Pendant ce temps, le président Donald Trump, le président autoproclamé « négociateur », est à peu près la pire personne que j’ai jamais vue en négociation. Tout cela n’est que du jeu, et même pas du jeu convaincant. Plutôt que de développer une compréhension approfondie des deux côtés d’un problème complexe afin de savoir où il peut utiliser stratégiquement son influence pour obtenir le meilleur résultat possible dans la gamme de résultats réalistes, c’est plutôt comme s’il se précipitait, sans rien savoir, avec une longue liste d’exigences irrationnelles qui souvent ne lui profitaient même pas et ne profitaient presque jamais aux États-Unis d’Amérique. Il refuse de bouger, il profère des menaces, il insulte tout le monde des deux côtés, il parle à quelqu’un de l’autre côté puis change complètement de camp avant de revenir en arrière, il pique une crise de colère comme un petit enfant et finalement, quelle que soit l’issue réelle, il annonce la victoire sans aucun mécanisme en place pour faire respecter l’accord supposé. Quelques semaines plus tard, il a généralement tout oublié et est passé à autre chose.

Il existe bien trop d’exemples de cette approche de « négociation de connards idiots » pour les examiner en détail. Mais ce qui a été cohérent dans les nombreuses négociations commerciales de Trump ([insert untrustworthy country here] promis d’investir un gajillion, un kajillion de dollars aux États-Unis !) dans la « paix » qu’il a « aidé » à négocier au Moyen-Orient (ce qui équivaut à ce qu’Israël ait simplement été autorisé à raser Gaza avec le soutien des contribuables américains), son implication directe dans toute négociation aboutit à un résultat pire pour le peuple américain.

La seule fois où le style de négociation de Trump a fonctionné, c’est lorsqu’il l’a utilisé contre plusieurs grands cabinets d’avocats et une poignée de grandes entreprises parce que ce sont de gigantesques lâches qui ont réussi à en savoir encore moins que lui. Son bombardement d’absurdités ne contribuera en rien à mettre fin à l’invasion injustifiée de l’Ukraine par la Russie, le dernier exemple de Trump essayant d’appliquer ses compétences de négociateur en faisant pression sur l’Ukraine pour qu’elle accepte simplement toutes les demandes de la Russie et invite ainsi son adversaire à revenir terminer le travail dans quelques années.

En refusant une offre d’évacuation au début de la guerre, alors que tout le monde, même si la Russie était prête à piétiner son adversaire beaucoup plus petit en quelques jours, le président ukrainien Volodymyr Zelensky a déclaré : « J’ai besoin de munitions, pas d’un véhicule ». J’étais en Ukraine le mois dernier et la volonté du peuple ukrainien de continuer à se battre n’a pas faibli. Ils ne vont pas abandonner leur pays, surtout pas à cause des agitations inefficaces de Trump.
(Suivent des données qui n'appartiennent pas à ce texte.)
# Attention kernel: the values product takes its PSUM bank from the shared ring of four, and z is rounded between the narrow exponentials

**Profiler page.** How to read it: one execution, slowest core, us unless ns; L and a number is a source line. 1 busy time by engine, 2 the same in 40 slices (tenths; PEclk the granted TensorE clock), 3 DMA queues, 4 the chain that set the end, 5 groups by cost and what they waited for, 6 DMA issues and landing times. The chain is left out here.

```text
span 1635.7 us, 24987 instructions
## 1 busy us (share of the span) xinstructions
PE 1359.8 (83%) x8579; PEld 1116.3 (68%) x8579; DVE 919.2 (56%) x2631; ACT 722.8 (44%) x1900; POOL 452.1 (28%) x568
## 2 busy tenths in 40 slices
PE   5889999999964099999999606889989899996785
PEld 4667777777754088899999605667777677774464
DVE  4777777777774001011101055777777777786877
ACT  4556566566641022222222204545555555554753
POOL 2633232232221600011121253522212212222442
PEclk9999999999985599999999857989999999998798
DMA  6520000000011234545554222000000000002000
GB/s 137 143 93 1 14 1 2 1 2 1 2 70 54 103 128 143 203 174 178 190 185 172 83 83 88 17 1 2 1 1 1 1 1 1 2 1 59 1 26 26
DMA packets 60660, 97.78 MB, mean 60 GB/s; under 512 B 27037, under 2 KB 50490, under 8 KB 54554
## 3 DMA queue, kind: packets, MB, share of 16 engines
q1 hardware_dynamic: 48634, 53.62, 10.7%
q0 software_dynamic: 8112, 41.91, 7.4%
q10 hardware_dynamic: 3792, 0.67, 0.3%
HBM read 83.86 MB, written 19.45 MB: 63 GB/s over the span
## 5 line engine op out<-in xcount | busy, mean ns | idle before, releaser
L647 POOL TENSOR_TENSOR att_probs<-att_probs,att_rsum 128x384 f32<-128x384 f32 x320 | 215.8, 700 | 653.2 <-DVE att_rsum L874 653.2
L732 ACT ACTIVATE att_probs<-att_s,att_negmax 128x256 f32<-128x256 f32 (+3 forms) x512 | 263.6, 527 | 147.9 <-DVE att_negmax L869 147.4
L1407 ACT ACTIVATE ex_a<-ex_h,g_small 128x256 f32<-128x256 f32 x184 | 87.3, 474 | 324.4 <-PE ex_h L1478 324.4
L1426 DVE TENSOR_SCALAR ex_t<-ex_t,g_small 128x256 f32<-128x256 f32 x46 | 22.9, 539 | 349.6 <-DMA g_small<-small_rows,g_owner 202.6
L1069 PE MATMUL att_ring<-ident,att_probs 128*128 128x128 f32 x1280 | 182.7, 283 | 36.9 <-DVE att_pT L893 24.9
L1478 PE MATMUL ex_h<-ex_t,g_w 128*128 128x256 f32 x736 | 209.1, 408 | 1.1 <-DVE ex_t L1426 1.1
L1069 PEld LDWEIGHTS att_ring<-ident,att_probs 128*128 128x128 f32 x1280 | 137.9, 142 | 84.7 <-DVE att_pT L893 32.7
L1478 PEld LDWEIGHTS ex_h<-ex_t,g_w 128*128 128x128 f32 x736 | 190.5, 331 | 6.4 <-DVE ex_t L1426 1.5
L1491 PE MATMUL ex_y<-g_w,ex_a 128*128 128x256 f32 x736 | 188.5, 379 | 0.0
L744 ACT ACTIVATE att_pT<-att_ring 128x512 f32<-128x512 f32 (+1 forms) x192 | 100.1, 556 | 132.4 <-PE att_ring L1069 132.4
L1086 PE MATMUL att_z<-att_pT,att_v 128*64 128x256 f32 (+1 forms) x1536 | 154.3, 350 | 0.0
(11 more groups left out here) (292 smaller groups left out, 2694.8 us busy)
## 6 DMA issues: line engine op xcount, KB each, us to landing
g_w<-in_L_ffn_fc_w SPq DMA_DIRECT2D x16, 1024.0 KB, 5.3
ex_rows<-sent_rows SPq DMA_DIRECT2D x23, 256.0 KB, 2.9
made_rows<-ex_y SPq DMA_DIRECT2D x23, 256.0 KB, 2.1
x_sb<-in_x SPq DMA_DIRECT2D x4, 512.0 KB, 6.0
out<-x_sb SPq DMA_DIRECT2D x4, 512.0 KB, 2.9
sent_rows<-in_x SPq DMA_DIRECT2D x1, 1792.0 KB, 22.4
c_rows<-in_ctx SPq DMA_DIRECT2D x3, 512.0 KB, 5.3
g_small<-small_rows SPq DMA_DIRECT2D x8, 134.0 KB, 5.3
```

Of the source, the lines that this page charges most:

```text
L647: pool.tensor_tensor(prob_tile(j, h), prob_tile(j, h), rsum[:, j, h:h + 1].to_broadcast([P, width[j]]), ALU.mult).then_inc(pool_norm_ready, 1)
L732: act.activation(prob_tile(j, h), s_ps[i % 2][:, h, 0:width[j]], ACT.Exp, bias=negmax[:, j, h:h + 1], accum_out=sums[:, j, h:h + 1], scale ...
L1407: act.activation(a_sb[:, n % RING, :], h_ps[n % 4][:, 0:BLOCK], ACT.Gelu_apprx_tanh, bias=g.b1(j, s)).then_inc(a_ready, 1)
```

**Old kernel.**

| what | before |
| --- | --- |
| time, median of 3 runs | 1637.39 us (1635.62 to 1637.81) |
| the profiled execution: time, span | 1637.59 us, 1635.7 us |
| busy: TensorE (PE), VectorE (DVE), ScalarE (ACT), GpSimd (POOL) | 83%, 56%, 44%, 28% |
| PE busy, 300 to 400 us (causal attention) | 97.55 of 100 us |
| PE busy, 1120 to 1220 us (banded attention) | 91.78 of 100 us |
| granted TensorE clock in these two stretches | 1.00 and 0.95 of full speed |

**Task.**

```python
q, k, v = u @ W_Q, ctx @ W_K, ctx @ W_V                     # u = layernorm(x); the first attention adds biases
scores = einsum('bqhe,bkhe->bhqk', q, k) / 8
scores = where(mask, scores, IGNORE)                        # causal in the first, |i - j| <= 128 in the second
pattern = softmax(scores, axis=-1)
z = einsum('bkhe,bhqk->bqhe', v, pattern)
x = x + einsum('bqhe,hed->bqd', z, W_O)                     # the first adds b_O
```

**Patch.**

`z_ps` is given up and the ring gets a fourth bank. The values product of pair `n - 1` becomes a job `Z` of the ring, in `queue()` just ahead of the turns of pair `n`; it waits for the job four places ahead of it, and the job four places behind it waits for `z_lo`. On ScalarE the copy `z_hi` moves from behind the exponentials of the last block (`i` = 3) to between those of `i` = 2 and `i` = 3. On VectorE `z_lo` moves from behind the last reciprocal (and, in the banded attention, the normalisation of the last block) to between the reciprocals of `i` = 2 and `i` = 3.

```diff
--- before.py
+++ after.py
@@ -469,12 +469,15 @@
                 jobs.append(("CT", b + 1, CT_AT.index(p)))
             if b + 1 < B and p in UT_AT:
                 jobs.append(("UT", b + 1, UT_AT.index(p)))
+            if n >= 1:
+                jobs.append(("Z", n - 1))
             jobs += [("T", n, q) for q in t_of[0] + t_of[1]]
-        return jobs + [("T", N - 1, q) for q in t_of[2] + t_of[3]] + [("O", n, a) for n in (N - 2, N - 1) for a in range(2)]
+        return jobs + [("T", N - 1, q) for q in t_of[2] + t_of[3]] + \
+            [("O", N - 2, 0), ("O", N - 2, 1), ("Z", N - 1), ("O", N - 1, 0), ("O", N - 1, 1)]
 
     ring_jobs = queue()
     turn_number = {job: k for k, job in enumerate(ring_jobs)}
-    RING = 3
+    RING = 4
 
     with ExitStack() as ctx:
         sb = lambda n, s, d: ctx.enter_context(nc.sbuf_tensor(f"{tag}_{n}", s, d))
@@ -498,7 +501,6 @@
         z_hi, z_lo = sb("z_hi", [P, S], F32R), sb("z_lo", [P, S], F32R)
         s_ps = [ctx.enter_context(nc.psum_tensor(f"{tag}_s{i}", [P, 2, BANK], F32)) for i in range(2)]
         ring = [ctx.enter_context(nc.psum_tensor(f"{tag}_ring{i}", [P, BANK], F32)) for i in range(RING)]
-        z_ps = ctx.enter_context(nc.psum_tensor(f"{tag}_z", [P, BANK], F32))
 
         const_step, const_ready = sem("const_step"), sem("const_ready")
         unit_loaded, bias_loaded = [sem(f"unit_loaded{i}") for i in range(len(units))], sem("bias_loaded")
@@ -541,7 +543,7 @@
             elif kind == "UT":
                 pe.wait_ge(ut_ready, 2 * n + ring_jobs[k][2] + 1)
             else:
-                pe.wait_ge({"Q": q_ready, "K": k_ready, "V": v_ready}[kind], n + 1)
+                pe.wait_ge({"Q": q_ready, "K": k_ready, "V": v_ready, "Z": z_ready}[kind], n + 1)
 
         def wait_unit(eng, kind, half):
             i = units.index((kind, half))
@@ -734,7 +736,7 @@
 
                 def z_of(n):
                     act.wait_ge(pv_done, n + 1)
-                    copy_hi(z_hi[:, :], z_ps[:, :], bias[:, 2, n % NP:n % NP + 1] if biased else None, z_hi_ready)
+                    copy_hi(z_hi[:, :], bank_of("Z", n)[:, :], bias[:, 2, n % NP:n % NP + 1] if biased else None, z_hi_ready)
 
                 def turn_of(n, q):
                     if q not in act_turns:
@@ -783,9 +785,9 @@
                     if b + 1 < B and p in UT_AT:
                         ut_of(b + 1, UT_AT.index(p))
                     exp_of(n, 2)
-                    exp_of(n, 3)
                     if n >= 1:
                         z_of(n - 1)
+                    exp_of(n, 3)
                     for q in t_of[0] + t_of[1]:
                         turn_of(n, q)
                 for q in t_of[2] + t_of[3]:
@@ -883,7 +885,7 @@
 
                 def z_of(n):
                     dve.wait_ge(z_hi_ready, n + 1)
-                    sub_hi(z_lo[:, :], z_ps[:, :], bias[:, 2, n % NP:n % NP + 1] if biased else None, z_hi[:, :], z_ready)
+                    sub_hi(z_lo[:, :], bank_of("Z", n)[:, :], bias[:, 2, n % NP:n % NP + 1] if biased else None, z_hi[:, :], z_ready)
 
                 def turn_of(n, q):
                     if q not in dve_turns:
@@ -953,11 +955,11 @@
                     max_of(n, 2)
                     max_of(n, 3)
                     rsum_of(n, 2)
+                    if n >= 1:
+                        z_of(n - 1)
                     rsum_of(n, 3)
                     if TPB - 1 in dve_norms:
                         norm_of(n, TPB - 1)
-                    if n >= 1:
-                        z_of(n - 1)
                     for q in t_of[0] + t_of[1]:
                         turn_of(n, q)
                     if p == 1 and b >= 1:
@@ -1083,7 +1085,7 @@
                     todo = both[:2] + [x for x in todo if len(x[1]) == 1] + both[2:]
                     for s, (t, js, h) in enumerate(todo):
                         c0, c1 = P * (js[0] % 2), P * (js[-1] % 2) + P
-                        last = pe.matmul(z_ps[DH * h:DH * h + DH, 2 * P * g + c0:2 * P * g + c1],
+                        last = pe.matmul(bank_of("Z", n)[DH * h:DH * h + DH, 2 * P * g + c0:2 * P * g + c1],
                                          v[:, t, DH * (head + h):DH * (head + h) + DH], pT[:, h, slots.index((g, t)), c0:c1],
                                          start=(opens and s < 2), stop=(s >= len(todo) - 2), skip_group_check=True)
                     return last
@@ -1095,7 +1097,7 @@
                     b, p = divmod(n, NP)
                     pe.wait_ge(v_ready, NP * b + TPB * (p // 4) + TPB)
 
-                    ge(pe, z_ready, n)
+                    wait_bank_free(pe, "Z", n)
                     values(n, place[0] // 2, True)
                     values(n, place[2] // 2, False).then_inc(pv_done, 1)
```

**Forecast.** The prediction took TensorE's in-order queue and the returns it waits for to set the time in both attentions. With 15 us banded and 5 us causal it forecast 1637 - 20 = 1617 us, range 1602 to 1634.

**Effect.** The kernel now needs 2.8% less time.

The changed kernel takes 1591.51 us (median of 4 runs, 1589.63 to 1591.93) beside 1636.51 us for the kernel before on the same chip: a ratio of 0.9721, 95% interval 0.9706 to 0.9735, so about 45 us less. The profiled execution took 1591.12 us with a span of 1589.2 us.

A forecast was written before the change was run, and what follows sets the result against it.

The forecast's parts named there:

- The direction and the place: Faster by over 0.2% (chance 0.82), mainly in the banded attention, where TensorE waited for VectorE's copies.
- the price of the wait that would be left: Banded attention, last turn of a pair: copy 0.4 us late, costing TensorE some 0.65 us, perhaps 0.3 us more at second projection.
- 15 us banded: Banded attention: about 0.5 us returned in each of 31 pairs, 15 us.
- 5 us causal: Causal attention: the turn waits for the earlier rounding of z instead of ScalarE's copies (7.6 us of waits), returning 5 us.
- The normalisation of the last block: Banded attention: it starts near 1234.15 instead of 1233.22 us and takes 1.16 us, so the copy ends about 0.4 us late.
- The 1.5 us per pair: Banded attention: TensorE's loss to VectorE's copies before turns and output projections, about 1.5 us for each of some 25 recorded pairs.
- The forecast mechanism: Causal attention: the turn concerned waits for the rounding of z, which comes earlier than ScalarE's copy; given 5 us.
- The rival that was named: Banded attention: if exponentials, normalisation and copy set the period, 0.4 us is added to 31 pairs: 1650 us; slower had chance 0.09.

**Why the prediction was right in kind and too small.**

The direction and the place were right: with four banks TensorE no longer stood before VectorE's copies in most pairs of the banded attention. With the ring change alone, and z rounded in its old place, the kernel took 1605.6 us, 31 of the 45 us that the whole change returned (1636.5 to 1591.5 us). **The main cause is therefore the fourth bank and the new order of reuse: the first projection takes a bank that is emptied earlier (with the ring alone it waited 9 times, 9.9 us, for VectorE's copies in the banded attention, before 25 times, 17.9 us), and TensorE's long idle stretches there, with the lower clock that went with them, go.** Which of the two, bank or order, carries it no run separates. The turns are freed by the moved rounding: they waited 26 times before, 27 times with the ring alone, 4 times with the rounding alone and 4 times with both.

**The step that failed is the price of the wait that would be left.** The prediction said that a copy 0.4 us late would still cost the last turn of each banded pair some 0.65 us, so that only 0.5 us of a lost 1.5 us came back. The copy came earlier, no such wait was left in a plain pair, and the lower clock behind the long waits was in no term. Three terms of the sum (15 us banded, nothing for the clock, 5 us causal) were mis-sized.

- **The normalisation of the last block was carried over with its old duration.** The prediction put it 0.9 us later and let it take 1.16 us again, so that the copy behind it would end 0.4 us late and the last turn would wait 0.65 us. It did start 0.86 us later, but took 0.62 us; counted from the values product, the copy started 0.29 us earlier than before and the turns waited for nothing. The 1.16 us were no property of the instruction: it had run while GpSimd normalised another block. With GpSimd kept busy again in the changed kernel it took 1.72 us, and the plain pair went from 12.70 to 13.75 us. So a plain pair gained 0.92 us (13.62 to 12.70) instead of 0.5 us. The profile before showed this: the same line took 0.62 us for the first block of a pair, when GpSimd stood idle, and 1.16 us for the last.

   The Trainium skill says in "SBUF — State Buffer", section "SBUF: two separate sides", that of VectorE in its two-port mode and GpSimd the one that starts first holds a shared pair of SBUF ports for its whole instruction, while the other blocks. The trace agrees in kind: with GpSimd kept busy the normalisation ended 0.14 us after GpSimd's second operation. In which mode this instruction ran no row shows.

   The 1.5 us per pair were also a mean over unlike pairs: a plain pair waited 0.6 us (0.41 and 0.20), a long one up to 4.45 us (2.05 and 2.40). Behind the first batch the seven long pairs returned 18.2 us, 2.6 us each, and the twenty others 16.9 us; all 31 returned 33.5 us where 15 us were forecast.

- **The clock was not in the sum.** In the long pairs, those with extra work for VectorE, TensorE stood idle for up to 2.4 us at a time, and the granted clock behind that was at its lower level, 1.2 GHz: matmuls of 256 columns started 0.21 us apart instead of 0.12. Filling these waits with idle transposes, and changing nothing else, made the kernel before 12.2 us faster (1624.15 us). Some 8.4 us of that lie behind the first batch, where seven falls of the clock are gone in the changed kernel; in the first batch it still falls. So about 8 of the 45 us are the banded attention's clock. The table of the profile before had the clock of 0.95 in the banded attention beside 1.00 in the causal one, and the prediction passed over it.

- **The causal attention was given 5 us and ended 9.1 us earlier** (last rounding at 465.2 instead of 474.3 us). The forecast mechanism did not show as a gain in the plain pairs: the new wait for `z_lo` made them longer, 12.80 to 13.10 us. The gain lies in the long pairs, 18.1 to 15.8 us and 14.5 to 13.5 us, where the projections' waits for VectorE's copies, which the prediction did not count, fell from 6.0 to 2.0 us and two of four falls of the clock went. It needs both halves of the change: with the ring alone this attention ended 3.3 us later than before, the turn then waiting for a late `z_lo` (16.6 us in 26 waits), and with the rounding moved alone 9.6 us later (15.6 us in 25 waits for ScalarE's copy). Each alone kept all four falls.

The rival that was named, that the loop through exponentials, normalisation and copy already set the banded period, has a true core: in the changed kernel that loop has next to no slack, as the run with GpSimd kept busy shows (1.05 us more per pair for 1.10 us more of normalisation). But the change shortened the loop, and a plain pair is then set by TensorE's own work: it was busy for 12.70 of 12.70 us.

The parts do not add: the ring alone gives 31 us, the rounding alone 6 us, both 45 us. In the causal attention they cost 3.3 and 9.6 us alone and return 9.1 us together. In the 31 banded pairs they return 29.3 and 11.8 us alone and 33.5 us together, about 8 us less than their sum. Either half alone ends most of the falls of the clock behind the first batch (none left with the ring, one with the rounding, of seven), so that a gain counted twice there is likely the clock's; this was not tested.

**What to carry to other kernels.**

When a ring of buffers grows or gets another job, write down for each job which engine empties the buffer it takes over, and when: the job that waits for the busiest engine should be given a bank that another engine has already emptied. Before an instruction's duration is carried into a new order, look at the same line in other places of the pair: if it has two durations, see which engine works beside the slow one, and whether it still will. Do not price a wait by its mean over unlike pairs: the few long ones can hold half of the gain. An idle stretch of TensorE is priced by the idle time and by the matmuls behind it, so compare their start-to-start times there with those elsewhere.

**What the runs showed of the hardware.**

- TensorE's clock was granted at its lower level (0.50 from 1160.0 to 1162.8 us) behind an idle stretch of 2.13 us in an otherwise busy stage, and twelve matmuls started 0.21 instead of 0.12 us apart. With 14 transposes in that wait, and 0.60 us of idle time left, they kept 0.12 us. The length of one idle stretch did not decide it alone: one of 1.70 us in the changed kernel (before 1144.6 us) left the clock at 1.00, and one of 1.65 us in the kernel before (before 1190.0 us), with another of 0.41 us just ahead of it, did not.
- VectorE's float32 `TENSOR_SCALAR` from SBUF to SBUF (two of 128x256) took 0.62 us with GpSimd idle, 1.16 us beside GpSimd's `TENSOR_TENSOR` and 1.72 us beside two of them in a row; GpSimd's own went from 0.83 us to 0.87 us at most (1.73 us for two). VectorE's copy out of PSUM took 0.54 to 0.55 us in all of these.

Trump ne peut pas négocier pour sortir d’un sac en papier. Il ferait mieux, et s’en sortirait mieux, s’il se concentrait plutôt sur l’aide à l’Ukraine pour faire sortir militairement la Russie de son pays.

Jonathan Wolf est un avocat plaidant civil et auteur de Your Debt-Free JD (lien affilié). Il a enseigné la rédaction juridique, écrit pour une grande variété de publications et s’est fait un devoir et un plaisir d’avoir des connaissances financières et scientifiques. Toutes les opinions qu’il exprime sont probablement de l’or pur, mais elles sont néanmoins uniquement les siennes et ne doivent être attribuées à aucune organisation à laquelle il est affilié. De toute façon, il ne voudrait pas partager le mérite. Il est joignable au [email protected].